Antonina Beaulieu, called Nina, travels to the city of Loisail to stay with her wealthy cousin Gaetan Beaulieu and his wife Valérie, who leads her through her first Grand Season with an iron hand. Nina is a country girl from a wealthy family but lacks the sophistication Valérie insists upon, and her erratic telekinetic powers only make Valérie angrier. When Nina meets the celebrated entertainer, Hector Auvray, she finds a kindred spirit who shares the same odd talent. Hector courts her as a ploy to get close to Valérie, whom he still loves despite her breaking their engagement years ago.
This world of parties, balls, calling cards and formal manners reminded me of Edith Wharton’s novels, even more so when the cracks in polite society begin to show. Ms. Moreno-Garcia surrounds her characters with lavish surroundings, furnishings, clothes, and jewelry. She shows readers the minefield of Belle Epoque manners, where a walk in the park at the wrong hour can set tongues wagging for days. Valérie is a queen of society; a tastemaker envied by her peers, but her displays of wealth mask her inner world, just as Nina’s unsophisticated manners hide a great intelligence and a kind heart. This technique beautifully underscores the characters, the milieu, and the plot.
Then, there is the question of telekinesis. This one drop of the fantastic kept me guessing how it fit into the story as a whole, and I wondered if it was simply a bit of clever characterization. It’s introduced as something out-of-the-ordinary and certainly unusual, but not worthy of fear or derision. Unless, of course, you’re a woman. Hector has made a fine living as a showman, and while he doesn’t have a noble name, his wealth and fame buy him a place in Loisail society. Nina was born into wealth, but her talent is likened to childish temper tantrums and has earned her a bad reputation and reprimands. Hector agrees to tutor her to teach her to control it, and the flush of Nina’s first crush begins.
The romantic entanglements of the main characters revolve around social class and wealth—or the lack of it. There are moments where Nina realizes her experience is nothing like the starry-eyed novels she’s read, and I found those delightful. Fairy-tale romance is fiction, and in Loisail, brides are traded like commodities to maintain their family’s position or to save the pride of fine families driven into poverty. That tension between arranged marriages and true love is one of the driving forces that bring the novel to a satisfying conclusion.

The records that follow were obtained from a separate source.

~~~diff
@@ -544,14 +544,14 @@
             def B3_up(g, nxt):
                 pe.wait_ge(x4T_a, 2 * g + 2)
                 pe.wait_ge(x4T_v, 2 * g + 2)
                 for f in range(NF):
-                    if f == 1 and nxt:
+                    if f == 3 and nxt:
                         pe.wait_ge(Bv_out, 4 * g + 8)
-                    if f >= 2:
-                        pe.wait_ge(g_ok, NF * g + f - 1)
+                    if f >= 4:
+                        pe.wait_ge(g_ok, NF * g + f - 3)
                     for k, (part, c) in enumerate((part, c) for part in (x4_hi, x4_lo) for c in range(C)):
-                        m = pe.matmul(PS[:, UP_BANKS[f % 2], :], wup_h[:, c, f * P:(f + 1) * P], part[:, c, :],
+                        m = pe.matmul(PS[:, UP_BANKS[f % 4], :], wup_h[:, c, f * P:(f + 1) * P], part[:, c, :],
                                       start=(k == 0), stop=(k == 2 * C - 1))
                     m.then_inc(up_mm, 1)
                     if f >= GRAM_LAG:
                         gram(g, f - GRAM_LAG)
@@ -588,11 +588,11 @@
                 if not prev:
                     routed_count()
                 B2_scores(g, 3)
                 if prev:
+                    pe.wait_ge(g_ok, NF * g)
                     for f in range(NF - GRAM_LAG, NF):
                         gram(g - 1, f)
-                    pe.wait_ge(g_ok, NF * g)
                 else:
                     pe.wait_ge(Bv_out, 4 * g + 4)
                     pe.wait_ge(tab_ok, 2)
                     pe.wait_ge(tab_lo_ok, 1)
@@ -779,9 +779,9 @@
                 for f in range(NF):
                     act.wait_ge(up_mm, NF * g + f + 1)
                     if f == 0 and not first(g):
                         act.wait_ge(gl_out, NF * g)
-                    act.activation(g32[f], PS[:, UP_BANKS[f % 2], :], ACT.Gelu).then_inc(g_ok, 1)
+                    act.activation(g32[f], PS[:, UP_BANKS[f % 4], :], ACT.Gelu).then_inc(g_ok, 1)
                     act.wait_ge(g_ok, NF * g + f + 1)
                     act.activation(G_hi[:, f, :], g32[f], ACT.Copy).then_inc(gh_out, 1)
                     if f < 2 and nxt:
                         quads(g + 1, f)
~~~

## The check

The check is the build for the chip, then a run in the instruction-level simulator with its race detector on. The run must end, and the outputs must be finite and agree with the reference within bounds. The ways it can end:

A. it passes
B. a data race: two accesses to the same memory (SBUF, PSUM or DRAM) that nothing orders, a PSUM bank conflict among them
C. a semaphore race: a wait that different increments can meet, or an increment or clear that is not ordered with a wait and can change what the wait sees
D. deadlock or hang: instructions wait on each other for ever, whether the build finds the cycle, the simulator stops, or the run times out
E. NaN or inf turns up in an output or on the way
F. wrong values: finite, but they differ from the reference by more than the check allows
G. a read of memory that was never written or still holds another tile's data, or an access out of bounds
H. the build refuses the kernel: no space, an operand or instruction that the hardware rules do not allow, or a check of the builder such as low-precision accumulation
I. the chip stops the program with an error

My main complaint about the book is purely subjective. For the first half of the novel, the setting and the drama of manners was interesting, but moved slowly and was easy to put down after a chapter or two. However, the second part is more exciting, with new conflicts, conspiracies, and danger on the horizon. That was the spark I needed to forge a connection to the characters and take sides in the conflict. The slow escalation of tension and consequences was well worth the wait.